Pages list

The page list lets you keep track of the various URLs that are (or were) seen by the proxy. Aside from the overview of and direct access to content on the individual pages, the page list also allows you to visit the various proxy preview domains, fine-tune inclusion/exclusion settings and check the translation progress of individual pages.

../_images/pages_list.pngPages list

This menu has two main parts visible when you first open it: the “Pages, resources, external links & unknown” pane and the include/exclude rules.

Also notice the language selector on the right of the project selector. Information in the translation progress bars will refer to the selected language, and both the List and Highlight Views will open for the selected target language. The same is true for the various types of Preview links.

Make sure that you have selected a target language to gain access to many powerful features in the page list. If you do not (or there is no target language on the project at all), neither the Workbench links, nor the Previews will be available, and most of the context menu options will be greyed out.

Include & exclude rules

Inclusion rules let you set the scope of translation, that is, the list of pages that the crawler is allowed to visit. You can enter the prefixes that you wish to limit the scope to (or exclude from it). You can also exclude individual pages should you see fit.

The Dashboard has a number of features that support inclusion/exclusion prefixes, such as Auto-pretranslation or Work packages. However, the rules you specify here are special and powerful: they have influence over the entire project. An excluded page will stay untranslated over any proxy domains (both Preview and Live), and excluded pages are ignored by the crawler.

NOTE: You can enable/disable the application of rules using the checkbox associated with them or you can delete them completely.

Rule Application

Whenever the proxy comes across a page in an affected context (crawling, serving, translating, etc.), it will evaluate it according to the rules you provide. This process is summarized in the flowchart below:

../_images/inclusion-rules-eval.pngEvaluation of Inclusion/Exclusion Rules

A few points of note concerning inclusion/exclusion rules:

  • Path names are first checked for inclusion, then exclusion.
  • A path name has to match only one from the set of inclusion rules. Each such rule is applied to the path in sequence until a match is found or there are no more rules.
  • The rules are strings and matched from the beginning of the pathname. The proxy does not analyze them in detail or produce complex internal representations.
  • Query parameters are supported (but be careful, you can’t really count on a query parameter to have a set position!).
  • If a path falls outside of the scope of your inclusion rules or an exclusion rule applies to it, it will be greyed out in the page list and the text “Excluded by rule” will be visible next to it.
  • Paths that are excluded by rule can’t be included using the context menu. You need to edit your rules if they gobble a path that you want to include.
  • Manual page exclusions overwrite all other inclusion rules.

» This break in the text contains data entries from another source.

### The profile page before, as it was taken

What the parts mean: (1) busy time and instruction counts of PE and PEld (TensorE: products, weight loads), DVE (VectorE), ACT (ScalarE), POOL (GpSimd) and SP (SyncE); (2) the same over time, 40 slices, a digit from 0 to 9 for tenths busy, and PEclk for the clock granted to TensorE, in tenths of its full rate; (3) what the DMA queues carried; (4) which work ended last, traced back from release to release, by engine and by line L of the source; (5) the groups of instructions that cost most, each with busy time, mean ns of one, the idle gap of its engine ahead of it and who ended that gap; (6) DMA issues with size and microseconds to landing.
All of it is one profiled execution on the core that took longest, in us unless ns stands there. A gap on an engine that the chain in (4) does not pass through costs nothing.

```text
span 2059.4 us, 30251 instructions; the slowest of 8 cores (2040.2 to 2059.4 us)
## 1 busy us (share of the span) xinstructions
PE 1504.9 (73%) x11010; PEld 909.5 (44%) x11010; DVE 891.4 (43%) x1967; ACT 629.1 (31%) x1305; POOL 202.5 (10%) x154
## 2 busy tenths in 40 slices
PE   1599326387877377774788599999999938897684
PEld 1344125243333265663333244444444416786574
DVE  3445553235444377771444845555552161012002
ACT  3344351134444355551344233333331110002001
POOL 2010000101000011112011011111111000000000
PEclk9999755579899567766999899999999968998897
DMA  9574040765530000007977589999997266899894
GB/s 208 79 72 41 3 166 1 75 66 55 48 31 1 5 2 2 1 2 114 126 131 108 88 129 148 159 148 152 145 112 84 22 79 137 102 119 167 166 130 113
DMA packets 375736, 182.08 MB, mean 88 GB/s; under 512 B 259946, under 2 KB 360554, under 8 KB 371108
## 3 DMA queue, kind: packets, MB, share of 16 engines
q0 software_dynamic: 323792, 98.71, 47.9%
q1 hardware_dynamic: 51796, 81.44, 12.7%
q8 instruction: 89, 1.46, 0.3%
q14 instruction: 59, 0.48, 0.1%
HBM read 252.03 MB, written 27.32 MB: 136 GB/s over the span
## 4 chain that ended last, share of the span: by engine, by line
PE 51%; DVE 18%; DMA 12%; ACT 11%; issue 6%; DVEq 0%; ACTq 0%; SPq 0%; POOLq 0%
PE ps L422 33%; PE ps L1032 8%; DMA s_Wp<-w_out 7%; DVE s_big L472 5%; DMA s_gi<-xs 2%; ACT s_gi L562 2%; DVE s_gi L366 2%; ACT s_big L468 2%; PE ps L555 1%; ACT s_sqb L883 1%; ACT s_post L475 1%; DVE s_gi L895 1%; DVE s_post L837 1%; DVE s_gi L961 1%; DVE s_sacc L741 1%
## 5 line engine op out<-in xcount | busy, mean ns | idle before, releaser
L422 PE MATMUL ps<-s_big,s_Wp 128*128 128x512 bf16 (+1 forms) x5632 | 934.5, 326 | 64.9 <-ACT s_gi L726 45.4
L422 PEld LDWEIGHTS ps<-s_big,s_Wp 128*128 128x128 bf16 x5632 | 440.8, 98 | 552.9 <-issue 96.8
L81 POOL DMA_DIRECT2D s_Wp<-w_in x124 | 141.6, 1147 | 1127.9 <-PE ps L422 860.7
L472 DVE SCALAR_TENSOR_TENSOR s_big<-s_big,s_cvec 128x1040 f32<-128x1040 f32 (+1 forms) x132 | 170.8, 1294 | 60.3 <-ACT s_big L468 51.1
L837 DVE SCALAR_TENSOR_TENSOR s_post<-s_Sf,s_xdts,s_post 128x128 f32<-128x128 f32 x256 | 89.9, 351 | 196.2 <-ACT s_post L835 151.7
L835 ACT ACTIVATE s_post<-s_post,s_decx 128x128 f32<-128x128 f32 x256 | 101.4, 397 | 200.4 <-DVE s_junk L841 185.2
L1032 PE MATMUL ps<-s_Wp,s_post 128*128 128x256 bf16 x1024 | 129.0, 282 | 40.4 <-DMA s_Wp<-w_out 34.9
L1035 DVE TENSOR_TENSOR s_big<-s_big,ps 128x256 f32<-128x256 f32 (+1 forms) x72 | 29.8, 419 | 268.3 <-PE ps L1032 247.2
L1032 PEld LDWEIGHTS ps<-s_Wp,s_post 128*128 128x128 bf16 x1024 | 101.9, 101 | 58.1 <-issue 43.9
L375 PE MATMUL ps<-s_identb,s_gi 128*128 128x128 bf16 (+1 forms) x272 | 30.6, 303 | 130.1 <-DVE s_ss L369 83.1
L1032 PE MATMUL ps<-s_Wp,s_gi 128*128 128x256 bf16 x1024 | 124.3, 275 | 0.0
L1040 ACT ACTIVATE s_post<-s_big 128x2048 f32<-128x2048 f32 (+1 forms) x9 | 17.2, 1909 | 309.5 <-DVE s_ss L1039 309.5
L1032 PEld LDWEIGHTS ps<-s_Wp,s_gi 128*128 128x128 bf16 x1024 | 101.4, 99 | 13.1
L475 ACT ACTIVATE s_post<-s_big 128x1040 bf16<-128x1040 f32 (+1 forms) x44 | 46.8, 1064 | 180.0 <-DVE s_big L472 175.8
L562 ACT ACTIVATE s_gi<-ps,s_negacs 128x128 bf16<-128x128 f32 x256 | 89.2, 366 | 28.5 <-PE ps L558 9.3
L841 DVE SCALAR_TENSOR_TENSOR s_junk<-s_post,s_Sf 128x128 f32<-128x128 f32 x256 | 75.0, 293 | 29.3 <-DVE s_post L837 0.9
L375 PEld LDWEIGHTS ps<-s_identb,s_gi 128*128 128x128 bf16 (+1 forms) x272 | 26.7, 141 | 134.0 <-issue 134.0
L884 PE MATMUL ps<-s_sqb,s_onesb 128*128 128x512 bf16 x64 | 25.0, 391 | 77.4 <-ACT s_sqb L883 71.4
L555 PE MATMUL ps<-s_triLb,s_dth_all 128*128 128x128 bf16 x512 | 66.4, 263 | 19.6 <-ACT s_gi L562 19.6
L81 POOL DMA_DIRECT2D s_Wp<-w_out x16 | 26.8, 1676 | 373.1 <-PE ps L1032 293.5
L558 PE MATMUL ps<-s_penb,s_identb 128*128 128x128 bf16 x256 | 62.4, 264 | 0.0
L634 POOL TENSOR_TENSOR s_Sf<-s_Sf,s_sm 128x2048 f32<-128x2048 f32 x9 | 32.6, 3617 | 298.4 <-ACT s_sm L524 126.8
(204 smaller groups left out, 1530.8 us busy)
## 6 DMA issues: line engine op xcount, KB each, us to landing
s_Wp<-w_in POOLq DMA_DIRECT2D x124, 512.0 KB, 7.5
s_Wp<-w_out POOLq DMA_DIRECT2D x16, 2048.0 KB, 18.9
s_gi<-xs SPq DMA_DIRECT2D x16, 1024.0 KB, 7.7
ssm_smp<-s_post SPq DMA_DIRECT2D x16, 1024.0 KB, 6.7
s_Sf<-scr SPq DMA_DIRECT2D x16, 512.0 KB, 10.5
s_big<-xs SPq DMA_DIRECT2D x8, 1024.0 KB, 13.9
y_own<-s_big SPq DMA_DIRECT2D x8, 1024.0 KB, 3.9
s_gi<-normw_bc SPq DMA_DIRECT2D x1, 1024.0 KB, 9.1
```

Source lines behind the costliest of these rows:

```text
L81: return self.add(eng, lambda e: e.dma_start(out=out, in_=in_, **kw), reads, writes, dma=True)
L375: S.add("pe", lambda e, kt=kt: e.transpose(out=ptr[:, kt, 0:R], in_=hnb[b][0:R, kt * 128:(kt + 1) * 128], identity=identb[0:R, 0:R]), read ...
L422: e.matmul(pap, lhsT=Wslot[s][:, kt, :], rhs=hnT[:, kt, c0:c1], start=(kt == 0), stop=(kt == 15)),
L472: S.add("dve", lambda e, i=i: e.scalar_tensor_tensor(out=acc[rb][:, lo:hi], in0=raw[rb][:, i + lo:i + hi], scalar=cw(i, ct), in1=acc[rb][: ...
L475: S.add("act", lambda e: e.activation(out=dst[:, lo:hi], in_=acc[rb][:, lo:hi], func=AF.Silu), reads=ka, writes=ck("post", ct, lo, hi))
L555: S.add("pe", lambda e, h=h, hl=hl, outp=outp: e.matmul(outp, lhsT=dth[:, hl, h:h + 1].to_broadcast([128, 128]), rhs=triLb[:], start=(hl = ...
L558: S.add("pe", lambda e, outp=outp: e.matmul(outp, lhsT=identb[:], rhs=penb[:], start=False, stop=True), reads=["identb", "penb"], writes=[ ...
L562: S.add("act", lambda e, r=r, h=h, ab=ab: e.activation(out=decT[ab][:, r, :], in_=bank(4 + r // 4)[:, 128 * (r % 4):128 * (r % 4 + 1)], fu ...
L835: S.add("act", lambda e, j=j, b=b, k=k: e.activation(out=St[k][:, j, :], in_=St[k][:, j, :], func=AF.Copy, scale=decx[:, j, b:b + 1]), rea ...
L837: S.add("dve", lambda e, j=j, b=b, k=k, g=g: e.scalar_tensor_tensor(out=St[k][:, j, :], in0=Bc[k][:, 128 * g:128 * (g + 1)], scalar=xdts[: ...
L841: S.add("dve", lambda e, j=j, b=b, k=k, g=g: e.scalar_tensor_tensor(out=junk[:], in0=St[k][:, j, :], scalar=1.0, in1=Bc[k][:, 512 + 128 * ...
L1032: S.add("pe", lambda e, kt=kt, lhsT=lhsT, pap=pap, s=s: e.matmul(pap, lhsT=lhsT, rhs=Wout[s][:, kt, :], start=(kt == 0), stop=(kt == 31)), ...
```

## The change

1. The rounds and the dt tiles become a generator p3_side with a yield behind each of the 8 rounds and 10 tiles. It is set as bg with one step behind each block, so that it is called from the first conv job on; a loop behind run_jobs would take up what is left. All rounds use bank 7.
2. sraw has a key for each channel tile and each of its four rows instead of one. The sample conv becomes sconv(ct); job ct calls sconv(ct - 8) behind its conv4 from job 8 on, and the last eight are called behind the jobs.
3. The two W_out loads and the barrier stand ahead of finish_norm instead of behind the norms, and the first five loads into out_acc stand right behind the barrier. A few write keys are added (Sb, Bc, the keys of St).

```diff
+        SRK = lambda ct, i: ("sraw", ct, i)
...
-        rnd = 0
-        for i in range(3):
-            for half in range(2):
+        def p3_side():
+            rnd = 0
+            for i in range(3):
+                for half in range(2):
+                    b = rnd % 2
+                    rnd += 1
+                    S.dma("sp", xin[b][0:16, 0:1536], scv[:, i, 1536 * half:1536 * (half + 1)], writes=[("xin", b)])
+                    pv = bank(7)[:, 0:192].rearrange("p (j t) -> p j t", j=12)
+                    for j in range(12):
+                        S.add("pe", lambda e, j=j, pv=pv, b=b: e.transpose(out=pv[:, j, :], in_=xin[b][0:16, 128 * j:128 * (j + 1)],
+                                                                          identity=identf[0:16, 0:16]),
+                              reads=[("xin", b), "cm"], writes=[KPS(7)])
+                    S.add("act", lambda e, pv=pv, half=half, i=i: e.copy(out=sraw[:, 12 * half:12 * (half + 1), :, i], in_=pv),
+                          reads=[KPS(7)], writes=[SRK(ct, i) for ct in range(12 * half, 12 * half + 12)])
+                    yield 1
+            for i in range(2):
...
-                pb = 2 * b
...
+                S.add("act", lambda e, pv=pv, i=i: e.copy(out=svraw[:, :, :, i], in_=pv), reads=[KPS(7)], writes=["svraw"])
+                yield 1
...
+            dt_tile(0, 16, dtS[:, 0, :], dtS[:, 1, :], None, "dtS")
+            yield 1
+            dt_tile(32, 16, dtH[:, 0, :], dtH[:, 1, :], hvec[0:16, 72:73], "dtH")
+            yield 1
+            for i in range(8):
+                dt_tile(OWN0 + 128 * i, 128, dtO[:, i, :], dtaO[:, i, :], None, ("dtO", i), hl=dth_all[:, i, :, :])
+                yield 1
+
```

NOTE: If all pages are excluded on a project, crawls cannot be started, even if the currently active rules would allow for the inclusion of some, as-of-yet undiscovered page. In this case, crawls will exit after 0 pages visited. You have to ensure an entry point: that at least one of the known pages is in an included state. Otherwise, the crawler can’t set its foot in the door.

Though it may seem nonsensical to exclude every single URL on a project, we note this unusal case because it can come about from inadvertent use of inclusion rules.

Consider, for example, that if you set /en/ as the sole “Include only” rule on your project, but no page starting with /en/ is in the page list, then not a single valid entry point is provided to the crawler.